2021 Men's EuroHockey Championship

Tournament details
- Host country: Netherlands
- City: Amstelveen
- Dates: 4–12 June
- Teams: 8 (from 1 confederation)
- Venue: Wagener Stadium

Final positions
- Champions: Netherlands (6th title)
- Runner-up: Germany
- Third place: Belgium

Tournament statistics
- Matches played: 20
- Goals scored: 121 (6.05 per match)
- Top scorer(s): Tom Boon Sam Ward (6 goals)
- Best player: Pau Quemada
- Best young player: Antonin Igau
- Best goalkeeper: Pirmin Blaak

= 2021 Men's EuroHockey Championship =

2021 field hockey championship

The 2021 Men's EuroHockey Championship was the 18th edition of the Men's EuroHockey Championship, the biennial international men's field hockey championship of Europe organised by the European Hockey Federation.
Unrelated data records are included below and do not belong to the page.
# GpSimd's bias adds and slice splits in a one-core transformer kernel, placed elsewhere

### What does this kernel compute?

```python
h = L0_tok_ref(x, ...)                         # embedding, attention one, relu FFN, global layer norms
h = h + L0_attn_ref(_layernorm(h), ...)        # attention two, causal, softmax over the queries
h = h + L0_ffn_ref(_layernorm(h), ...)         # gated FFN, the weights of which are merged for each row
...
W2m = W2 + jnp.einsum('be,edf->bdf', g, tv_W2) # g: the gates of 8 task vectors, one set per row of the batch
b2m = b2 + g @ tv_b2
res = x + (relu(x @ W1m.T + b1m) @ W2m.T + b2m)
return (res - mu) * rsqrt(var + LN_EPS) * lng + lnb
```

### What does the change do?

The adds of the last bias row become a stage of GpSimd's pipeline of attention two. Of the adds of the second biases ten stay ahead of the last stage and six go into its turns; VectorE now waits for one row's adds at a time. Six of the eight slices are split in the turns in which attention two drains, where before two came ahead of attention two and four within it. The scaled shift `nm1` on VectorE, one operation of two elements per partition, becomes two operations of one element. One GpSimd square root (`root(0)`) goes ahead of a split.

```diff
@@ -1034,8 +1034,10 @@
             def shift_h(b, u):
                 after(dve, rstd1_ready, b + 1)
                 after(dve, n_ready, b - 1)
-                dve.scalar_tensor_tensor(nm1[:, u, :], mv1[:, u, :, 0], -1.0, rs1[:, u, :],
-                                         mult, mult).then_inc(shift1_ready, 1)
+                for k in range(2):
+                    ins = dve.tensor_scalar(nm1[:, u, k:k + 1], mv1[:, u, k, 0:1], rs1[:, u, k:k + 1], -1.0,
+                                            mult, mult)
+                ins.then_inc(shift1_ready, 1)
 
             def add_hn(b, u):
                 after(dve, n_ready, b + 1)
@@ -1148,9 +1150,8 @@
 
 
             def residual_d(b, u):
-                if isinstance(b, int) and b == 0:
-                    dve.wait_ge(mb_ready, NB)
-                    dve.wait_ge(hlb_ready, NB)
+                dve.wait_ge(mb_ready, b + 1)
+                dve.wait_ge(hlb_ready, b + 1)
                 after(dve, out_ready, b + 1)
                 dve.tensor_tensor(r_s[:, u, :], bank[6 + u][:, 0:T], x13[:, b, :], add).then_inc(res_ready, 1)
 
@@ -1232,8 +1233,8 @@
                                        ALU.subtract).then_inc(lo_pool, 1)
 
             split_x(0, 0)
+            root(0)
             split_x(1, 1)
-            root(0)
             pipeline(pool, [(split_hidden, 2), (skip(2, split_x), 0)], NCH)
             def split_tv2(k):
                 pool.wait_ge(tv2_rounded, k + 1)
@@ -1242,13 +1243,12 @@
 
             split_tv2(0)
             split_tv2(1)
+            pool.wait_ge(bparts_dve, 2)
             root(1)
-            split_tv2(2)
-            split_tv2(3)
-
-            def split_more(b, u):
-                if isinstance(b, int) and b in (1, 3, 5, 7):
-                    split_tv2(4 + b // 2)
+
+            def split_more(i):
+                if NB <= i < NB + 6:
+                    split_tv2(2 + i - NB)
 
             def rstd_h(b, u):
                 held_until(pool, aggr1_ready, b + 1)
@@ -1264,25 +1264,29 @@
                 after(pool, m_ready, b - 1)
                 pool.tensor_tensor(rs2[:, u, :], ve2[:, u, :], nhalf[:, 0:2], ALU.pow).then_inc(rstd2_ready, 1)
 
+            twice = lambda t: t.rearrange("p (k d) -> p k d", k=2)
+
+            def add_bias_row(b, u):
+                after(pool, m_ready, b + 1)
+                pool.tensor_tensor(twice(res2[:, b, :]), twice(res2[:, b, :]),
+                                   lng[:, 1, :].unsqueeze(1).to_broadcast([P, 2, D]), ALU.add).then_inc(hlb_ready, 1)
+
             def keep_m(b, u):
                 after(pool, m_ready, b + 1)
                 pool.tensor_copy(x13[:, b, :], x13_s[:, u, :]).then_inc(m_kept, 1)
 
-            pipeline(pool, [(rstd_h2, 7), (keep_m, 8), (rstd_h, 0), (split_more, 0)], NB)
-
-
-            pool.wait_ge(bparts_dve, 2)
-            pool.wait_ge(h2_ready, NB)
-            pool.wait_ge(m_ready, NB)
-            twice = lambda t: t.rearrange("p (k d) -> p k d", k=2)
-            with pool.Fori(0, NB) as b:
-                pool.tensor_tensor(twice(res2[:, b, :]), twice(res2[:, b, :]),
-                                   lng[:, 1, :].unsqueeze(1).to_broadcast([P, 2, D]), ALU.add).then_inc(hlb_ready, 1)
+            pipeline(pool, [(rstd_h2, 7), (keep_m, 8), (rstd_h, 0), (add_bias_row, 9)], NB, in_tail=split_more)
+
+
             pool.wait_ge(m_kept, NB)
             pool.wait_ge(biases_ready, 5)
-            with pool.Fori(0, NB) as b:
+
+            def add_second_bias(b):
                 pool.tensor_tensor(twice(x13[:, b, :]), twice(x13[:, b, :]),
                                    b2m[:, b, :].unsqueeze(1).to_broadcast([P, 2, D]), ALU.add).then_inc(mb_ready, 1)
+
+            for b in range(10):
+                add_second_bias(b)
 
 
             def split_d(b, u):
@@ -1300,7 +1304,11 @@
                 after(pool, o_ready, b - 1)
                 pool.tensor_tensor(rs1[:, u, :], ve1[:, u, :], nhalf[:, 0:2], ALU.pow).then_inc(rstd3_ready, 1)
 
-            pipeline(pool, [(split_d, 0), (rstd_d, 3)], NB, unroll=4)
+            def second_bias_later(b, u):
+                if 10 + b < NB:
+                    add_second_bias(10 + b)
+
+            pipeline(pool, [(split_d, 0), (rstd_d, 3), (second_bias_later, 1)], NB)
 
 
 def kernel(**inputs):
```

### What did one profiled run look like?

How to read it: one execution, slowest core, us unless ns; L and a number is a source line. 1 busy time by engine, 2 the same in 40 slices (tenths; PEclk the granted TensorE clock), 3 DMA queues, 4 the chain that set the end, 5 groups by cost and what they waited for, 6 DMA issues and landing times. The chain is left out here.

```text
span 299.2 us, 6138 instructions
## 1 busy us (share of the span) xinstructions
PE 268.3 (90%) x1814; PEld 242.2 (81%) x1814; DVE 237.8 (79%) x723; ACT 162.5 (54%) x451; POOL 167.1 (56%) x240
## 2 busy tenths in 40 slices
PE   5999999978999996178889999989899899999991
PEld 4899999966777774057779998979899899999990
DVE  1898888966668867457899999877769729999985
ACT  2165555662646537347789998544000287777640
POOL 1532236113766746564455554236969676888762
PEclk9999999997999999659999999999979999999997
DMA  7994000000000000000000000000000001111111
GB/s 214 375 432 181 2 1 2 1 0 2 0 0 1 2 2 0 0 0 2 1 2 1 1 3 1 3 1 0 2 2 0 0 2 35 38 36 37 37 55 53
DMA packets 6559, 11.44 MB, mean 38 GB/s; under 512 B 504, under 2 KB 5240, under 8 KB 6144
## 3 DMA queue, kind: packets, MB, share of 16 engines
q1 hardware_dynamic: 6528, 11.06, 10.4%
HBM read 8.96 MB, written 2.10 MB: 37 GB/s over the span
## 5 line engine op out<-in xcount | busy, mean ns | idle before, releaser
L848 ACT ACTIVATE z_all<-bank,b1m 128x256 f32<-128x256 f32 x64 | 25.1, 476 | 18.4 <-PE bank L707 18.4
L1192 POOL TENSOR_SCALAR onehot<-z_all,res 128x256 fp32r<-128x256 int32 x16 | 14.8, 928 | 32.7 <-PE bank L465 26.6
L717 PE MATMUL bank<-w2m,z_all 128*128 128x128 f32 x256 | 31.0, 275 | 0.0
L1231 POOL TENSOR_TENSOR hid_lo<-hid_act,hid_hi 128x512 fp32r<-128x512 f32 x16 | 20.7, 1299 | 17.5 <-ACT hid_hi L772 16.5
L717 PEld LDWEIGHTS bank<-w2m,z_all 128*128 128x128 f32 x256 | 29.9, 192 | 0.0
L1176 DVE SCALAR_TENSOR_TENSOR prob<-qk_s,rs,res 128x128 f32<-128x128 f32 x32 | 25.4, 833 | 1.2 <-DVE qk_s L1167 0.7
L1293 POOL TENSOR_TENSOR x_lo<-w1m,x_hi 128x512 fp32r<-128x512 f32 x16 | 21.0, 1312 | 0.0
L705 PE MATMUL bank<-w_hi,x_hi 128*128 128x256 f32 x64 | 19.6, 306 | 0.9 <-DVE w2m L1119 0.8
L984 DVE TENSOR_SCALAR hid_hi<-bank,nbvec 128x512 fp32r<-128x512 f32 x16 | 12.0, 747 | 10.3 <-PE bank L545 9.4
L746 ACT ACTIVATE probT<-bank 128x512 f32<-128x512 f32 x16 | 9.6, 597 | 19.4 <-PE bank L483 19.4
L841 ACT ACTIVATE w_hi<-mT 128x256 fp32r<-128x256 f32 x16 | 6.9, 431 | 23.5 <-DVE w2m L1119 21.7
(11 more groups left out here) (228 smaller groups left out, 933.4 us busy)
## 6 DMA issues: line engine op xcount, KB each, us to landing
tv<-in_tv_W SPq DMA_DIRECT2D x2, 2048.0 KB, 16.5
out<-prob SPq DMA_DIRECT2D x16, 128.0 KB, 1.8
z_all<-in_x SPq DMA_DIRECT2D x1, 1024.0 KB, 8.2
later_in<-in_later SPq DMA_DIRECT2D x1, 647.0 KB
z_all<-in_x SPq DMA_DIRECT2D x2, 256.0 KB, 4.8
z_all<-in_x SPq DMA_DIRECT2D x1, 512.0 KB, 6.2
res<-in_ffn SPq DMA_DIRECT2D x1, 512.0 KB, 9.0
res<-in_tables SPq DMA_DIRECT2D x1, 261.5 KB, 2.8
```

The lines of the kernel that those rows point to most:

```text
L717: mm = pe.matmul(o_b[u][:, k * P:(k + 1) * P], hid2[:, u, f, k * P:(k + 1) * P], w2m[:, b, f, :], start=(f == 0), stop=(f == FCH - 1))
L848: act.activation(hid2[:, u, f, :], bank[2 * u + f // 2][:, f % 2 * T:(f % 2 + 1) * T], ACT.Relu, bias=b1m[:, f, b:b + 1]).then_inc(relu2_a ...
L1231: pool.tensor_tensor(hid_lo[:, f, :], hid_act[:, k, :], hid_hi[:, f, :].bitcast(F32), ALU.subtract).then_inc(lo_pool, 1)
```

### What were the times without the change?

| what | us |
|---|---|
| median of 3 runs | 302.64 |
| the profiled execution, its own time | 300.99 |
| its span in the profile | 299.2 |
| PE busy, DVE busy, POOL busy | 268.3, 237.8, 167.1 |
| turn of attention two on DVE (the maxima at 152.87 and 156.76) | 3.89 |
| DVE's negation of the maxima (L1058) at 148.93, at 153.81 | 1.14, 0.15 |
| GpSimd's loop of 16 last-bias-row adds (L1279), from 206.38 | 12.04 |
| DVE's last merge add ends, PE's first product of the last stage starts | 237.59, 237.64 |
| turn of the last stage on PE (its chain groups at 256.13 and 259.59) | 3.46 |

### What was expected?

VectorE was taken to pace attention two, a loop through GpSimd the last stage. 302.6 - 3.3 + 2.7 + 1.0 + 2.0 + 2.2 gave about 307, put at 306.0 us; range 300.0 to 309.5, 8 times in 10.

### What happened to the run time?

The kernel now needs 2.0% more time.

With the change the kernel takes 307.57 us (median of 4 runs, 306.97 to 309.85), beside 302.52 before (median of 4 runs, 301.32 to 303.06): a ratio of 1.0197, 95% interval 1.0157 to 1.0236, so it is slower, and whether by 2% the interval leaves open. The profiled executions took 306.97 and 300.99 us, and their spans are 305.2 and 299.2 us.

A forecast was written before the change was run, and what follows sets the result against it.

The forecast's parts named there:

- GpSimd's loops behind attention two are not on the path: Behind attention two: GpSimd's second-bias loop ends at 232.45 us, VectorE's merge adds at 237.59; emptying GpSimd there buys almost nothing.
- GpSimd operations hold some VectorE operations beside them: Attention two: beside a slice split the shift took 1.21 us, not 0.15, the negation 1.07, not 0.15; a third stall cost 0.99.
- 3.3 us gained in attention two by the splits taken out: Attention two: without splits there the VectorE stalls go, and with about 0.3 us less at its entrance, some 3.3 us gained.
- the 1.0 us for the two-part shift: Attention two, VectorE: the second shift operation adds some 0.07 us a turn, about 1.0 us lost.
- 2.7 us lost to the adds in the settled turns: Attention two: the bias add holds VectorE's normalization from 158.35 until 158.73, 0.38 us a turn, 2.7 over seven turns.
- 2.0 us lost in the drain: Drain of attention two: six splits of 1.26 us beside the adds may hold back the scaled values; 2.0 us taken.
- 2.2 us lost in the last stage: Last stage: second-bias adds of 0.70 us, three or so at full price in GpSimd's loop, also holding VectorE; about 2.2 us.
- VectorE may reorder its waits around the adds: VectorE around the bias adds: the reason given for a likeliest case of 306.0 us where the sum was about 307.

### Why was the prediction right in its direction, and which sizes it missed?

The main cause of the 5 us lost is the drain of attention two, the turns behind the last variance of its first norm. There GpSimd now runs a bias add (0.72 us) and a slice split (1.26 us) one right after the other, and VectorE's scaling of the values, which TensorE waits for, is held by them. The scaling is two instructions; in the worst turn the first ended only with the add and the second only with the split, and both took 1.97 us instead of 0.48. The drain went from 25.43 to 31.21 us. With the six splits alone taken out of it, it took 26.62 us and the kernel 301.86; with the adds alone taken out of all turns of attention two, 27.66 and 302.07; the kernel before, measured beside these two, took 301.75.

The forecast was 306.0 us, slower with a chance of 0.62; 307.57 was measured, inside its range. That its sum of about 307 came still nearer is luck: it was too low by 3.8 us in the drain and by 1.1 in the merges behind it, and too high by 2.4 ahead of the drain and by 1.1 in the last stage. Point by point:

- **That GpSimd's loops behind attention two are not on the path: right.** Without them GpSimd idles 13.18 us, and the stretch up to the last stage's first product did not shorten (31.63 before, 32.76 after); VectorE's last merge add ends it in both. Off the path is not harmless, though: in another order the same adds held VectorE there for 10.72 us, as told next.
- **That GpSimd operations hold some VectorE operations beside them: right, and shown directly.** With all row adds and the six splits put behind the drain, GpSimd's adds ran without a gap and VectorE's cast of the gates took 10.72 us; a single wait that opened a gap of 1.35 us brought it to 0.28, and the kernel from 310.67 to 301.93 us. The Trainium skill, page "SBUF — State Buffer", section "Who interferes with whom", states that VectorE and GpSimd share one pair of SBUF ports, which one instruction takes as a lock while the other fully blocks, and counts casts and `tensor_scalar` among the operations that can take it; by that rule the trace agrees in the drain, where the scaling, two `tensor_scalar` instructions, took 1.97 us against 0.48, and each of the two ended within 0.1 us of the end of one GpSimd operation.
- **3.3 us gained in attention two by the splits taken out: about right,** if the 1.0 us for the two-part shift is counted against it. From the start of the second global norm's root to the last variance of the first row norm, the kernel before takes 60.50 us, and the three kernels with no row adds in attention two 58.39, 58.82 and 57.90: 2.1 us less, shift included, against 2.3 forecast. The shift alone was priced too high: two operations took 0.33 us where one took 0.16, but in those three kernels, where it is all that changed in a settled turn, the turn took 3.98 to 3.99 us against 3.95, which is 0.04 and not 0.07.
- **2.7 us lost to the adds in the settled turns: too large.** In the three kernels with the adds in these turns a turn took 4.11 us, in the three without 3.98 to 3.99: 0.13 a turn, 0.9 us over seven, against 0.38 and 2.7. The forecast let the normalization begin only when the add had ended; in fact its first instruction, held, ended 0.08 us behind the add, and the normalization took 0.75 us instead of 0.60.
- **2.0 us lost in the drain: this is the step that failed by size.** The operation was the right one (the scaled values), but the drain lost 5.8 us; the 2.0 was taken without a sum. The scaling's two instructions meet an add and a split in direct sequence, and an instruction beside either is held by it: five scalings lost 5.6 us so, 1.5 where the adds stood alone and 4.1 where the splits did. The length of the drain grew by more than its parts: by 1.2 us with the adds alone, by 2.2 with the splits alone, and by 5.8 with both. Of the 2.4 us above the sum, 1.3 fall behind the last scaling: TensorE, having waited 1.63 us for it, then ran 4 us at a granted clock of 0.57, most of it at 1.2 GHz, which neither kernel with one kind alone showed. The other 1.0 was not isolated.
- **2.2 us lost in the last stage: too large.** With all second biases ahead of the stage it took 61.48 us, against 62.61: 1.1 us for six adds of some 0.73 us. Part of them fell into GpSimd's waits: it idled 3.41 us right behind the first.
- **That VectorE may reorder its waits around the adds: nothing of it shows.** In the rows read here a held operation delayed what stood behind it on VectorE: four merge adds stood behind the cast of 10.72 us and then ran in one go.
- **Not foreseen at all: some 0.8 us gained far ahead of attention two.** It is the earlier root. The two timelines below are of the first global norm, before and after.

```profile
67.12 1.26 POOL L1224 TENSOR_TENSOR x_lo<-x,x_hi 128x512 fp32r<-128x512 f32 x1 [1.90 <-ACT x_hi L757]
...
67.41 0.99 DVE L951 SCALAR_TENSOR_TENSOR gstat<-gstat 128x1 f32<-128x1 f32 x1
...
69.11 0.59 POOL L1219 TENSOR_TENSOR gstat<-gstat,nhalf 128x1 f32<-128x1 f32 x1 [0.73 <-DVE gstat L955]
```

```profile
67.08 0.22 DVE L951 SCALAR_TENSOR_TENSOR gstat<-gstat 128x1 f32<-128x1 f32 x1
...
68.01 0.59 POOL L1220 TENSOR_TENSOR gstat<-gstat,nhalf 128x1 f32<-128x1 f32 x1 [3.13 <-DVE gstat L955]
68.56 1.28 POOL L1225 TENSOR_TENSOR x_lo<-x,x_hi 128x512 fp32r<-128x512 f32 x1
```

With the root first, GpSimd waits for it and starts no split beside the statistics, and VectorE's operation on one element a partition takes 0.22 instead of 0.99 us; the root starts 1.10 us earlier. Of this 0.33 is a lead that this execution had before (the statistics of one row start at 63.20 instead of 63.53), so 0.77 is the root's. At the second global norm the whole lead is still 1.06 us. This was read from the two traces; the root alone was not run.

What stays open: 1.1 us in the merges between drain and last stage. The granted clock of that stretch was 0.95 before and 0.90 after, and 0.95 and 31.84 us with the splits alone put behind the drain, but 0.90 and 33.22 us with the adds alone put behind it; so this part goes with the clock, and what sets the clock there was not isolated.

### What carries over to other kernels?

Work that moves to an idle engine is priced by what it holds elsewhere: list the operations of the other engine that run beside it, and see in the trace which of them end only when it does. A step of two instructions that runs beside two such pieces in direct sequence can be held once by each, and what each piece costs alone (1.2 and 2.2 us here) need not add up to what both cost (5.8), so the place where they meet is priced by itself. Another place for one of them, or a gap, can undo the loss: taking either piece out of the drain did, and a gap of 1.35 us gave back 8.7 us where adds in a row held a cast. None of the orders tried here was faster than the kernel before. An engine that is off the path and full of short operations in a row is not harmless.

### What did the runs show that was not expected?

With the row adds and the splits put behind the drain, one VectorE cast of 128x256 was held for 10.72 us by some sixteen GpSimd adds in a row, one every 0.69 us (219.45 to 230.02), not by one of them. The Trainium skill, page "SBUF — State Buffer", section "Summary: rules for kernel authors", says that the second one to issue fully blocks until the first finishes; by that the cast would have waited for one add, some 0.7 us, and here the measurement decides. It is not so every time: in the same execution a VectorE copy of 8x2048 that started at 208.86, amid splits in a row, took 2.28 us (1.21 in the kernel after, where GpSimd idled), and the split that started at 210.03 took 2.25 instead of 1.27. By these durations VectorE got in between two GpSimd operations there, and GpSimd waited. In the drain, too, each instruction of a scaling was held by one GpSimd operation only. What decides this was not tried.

The tournament was held alongside the women's tournament at the Wagener Stadium in Amstelveen, Netherlands and was originally scheduled to take place from 20 to 29 August 2021. However, following the postponement of the 2020 Summer Olympics to July and August 2021 because of the COVID-19 pandemic the tournament was rescheduled and took place from 4 to 13 June 2021.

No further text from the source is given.